Ce reportage est organisé en trois moments. Dans un premier temps, il s'attache à présenter deux des trois jeunes filles exclues du collège de Creil en les filmant chez elles. Le sujet met particulièrement en valeur la force de leurs convictions et leur pratique de l'islam : on les voit ainsi étudier le Coran au tableau noir. L'une d'elles, Fatima, interrogée, dit également sa volonté de porter le voile "jusqu'à sa mort".
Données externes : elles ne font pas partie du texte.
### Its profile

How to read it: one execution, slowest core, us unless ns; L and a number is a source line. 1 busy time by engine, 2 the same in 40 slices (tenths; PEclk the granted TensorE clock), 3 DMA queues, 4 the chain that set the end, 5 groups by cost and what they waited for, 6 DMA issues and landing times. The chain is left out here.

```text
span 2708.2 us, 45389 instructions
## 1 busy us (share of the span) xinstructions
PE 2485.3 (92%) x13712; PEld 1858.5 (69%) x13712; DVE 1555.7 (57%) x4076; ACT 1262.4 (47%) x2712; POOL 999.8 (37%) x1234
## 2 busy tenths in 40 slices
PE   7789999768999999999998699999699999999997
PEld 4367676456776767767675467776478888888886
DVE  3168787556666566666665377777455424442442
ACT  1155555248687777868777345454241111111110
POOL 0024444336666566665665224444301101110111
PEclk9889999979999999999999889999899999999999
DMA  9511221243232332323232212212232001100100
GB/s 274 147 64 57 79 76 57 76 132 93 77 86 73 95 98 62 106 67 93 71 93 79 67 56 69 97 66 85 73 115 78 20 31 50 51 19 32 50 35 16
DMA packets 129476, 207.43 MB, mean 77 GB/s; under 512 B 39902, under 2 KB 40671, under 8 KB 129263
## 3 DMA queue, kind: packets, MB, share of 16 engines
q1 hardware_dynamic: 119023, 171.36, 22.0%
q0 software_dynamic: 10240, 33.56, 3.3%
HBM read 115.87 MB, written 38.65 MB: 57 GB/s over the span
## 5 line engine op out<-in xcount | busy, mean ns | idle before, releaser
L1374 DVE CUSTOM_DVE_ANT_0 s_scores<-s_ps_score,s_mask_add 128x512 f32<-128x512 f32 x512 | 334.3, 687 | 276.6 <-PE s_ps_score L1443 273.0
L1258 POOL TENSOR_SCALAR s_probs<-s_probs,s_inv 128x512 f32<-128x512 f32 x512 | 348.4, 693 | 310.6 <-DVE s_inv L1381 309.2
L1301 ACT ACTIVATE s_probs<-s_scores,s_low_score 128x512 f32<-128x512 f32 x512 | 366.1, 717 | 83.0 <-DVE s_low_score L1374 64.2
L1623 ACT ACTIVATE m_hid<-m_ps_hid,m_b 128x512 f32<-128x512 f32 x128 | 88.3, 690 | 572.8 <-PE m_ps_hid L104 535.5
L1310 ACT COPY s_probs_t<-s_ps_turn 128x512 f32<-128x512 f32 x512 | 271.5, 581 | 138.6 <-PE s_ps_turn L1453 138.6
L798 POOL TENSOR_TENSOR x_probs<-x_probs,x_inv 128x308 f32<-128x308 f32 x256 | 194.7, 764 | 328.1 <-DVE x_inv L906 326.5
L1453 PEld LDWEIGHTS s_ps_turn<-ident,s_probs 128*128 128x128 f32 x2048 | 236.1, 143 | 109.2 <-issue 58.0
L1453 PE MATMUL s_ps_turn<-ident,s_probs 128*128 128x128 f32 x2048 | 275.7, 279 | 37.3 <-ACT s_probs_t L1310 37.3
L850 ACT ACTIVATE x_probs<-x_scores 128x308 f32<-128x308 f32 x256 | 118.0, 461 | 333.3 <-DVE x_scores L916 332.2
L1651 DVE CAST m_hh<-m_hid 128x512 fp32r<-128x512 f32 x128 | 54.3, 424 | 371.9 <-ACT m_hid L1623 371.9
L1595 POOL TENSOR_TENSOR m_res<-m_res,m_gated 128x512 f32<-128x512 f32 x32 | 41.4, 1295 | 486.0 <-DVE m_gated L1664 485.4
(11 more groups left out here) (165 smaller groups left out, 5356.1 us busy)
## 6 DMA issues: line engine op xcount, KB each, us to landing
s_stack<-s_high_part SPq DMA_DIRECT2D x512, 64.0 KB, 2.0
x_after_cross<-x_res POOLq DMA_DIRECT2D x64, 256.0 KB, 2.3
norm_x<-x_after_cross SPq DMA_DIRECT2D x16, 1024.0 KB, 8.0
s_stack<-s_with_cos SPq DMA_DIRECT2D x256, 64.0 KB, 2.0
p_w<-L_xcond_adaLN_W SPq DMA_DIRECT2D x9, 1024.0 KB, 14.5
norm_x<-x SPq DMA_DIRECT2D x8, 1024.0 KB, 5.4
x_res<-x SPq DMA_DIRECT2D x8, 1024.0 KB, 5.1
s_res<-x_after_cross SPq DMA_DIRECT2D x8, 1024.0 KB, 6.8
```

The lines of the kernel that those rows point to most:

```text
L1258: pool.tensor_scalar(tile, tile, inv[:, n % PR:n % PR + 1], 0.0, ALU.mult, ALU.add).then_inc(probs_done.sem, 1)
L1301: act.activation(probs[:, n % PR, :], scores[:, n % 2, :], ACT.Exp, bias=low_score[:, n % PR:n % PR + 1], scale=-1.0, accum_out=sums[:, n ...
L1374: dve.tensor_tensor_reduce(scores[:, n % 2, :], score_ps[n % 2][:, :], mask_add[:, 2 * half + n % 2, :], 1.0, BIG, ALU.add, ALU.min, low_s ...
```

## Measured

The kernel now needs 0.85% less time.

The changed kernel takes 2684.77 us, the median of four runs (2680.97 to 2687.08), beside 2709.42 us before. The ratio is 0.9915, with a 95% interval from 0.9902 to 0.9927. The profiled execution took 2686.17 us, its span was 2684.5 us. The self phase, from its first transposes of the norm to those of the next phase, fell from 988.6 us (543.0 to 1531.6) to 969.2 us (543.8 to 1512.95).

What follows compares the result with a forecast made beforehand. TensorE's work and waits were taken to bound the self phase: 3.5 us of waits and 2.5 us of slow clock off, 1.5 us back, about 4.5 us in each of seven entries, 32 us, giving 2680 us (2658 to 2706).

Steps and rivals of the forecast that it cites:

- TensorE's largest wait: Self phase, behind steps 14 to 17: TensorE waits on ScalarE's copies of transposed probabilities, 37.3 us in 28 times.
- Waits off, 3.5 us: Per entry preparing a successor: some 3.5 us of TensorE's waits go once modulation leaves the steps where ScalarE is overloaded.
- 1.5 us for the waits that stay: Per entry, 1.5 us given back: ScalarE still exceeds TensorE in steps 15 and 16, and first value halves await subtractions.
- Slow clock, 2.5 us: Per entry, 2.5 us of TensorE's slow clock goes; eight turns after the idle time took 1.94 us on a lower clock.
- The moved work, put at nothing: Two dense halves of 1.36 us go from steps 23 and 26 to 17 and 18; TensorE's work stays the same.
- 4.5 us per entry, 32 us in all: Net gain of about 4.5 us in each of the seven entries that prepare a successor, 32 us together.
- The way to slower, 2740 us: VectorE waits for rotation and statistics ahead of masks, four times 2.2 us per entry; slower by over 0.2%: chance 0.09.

Dans une seconde séquence, la journaliste revient sur l'exclusion proprement dite, avec en illustration des images d'élèves dans la cour du collège. L'interview du principal, Ernest Chenière, éclaire les raisons de l'exclusion. Il est à noter qu'aucun enseignant n'est invité à donner son avis sur le sujet. Enfin, dans un dernier moment, la caméra filme une discussion devant le collège entre le principal et le père des deux jeunes filles, illustrant le début du "dialogue engagé" pour permettre la réintégration des élèves.

Christophe Gracieux

Transcription

Chantal Kimmerlin
L'objet du délit, le foulard, plus précisément «le zif marocain» que porte Fatima et Leila selon leurs convictions musulmanes.
Jeune musulmane
Je crains en Dieu, je crains de personne sauf le dieu. Je porterai toujours mon foulard jusqu'à ma mort.
Chantal Kimmerlin
Fatima et Leila ont 14 et 13 ans, elles étudient le Coran chez elles au tableau noir depuis l'âge de 3 ans. Elles font leurs 5 prières par jour mais leur but dans la vie, c'est aussi de réussir à l'école.
Jeune musulmane
Moi, je veux continuer mes études, je veux travailler.
Chantal Kimmerlin
Fatima et Leila ne sont pas exclus du Collège Georges Havez mais l'accès leur en est refusé tant qu'elles porteront le foulard pendant les cours. Principe de laïcité oblige.
Ernest Chenière
Le problème n'est pas des croyances, le problème est de la manifestation extérieure de cette croyance dans l'enceinte des locaux scolaires et notamment en classes.
Chantal Kimmerlin
Le collège placé en zone d'éducation prioritaire compte 850 élèves, de 25 nationalités différentes, dont 500 musulmans. Le problème, c'est de vivre en collectivité et conformément à la notion de neutralité politique ou religieuse.
Ali Achaboun
Encore ce foulard, je me demande moi si il gêne quelqu'un, est-ce que ce foulard il gêne quelqu'un ?
Chantal Kimmerlin
Un père qui lui aussi parle de tolérance et nie faire pression sur ses filles.
Ali Achaboun
Moi si vous voulez, ce n'est pas mon problème, si mes filles elles voulaient aujourd'hui sans le foulard, moi je n'ai aucun mot à dire.
Journaliste
Vous ne les forcez pas à adopter le foulard ?
Ali Achaboun
Absolument pas.
Chantal Kimmerlin
Pour la première fois aujourd'hui, un mois après la rentrée scolaire, le dialogue s'est engagé entre le père des jeunes filles et le principal du collège. Un dialogue difficile qui peut-être ouvrira sur une solution.